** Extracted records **
- - - -

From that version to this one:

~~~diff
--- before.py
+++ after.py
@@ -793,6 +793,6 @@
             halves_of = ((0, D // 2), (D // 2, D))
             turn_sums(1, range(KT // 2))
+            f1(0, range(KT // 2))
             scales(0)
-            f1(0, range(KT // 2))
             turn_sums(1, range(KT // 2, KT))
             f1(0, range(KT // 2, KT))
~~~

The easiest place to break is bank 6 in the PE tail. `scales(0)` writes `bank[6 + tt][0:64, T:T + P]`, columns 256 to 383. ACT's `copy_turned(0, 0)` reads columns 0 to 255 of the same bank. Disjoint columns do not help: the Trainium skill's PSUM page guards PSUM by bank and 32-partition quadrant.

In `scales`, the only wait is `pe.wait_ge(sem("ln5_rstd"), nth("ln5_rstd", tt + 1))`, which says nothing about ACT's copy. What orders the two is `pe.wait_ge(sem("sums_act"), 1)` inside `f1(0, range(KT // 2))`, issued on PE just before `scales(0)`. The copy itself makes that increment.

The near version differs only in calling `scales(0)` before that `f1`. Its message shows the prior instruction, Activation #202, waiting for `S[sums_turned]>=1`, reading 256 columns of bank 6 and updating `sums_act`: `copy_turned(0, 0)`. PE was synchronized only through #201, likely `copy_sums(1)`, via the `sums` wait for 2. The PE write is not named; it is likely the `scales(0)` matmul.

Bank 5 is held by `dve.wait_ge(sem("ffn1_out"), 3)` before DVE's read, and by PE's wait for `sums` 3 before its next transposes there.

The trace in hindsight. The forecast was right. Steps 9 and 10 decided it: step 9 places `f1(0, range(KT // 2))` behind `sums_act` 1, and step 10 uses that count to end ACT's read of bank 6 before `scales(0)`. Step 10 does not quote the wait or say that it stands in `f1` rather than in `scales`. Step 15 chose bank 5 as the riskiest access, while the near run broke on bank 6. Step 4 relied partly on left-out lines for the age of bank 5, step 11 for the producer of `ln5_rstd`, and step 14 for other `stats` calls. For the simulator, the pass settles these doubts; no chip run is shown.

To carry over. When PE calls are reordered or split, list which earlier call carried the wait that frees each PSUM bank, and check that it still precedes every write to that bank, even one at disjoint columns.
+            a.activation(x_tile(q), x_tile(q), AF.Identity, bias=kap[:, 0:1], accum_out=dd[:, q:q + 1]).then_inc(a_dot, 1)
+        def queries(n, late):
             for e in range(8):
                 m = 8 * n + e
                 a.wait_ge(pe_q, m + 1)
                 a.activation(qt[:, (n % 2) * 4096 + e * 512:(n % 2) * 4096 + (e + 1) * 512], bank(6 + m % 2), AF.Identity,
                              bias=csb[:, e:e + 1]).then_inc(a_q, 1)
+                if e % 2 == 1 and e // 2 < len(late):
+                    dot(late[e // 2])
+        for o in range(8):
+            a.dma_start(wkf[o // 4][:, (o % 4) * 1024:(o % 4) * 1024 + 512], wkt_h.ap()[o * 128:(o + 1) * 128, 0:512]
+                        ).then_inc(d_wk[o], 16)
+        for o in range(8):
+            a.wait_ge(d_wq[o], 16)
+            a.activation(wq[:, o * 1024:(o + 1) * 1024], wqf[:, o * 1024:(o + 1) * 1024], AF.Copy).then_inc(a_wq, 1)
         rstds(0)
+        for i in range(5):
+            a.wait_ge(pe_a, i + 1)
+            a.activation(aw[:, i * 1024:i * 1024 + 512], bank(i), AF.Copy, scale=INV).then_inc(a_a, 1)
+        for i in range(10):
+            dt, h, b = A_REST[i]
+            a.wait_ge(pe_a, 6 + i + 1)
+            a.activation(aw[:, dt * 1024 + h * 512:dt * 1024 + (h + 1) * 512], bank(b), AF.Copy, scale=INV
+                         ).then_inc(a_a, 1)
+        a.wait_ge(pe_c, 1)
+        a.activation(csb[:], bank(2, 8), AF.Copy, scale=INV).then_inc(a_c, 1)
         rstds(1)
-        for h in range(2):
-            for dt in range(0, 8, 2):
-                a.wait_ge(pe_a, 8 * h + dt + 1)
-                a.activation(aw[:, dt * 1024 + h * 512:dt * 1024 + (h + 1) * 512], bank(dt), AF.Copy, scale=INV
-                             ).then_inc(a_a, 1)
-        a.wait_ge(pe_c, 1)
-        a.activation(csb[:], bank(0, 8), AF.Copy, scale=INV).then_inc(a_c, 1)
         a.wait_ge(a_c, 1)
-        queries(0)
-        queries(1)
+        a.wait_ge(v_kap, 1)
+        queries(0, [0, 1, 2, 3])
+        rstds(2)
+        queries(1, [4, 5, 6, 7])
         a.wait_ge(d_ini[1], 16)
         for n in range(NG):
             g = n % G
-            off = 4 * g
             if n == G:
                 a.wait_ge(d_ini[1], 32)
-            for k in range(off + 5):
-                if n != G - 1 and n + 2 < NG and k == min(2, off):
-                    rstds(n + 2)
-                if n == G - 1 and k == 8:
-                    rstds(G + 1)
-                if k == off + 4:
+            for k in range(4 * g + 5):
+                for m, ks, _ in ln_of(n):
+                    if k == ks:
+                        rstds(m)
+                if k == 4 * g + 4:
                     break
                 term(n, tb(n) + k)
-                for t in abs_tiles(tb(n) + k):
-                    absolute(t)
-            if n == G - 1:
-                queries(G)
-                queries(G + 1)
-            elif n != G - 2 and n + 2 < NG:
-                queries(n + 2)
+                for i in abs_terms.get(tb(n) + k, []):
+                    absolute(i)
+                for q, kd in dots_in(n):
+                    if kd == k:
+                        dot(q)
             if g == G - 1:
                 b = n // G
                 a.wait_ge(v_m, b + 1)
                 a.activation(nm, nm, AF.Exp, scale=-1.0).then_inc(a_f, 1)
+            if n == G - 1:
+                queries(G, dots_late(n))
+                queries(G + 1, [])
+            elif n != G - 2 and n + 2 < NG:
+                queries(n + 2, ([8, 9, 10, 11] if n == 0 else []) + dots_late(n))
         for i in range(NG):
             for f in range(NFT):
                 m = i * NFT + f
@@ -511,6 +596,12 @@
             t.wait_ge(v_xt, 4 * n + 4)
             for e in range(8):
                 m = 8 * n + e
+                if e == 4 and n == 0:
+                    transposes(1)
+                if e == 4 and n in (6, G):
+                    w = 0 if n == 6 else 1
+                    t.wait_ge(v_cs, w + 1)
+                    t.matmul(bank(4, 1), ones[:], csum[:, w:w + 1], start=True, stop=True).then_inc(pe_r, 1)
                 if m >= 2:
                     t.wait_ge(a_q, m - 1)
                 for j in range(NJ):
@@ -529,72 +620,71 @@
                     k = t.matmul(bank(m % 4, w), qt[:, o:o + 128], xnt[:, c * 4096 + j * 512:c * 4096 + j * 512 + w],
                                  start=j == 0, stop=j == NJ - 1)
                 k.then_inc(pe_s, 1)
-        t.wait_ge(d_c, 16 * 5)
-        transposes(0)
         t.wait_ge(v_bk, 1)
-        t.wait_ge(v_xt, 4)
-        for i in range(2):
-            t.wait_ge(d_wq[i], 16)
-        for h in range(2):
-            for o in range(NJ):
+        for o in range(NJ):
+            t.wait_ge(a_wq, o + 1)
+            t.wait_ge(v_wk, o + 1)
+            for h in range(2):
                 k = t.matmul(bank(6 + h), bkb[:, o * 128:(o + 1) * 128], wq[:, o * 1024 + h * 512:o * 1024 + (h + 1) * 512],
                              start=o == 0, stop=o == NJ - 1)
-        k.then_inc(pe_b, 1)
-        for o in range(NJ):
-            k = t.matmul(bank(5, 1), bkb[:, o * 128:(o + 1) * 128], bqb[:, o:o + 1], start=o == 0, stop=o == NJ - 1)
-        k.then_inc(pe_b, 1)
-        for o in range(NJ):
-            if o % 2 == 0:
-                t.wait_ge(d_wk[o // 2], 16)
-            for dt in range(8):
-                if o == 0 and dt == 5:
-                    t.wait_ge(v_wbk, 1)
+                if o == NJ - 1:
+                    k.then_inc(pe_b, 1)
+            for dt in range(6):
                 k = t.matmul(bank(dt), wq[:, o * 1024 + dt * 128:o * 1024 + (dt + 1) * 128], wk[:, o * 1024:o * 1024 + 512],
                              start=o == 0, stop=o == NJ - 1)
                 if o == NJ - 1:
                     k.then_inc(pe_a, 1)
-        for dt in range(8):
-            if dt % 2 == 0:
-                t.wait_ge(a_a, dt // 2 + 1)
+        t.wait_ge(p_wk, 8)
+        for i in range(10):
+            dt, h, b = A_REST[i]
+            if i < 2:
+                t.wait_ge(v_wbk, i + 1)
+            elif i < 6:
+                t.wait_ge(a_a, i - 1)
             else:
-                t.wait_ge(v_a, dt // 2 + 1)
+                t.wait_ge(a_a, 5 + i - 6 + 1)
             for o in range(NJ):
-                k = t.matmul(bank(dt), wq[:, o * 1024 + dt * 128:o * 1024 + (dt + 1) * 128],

- - - -

** Activity **
Wherever the string "which" appears in a line above, copy that line.

** Solution to this problem **
In `scales`, the only wait is `pe.wait_ge(sem("ln5_rstd"), nth("ln5_rstd", tt + 1))`, which says nothing about ACT's copy. What orders the two is `pe.wait_ge(sem("sums_act"), 1)` inside `f1(0, range(KT // 2))`, issued on PE just before `scales(0)`. The copy itself makes that increment.
To carry over. When PE calls are reordered or split, list which earlier call carried the wait that frees each PSUM bank, and check that it still precedes every write to that bank, even one at disjoint columns.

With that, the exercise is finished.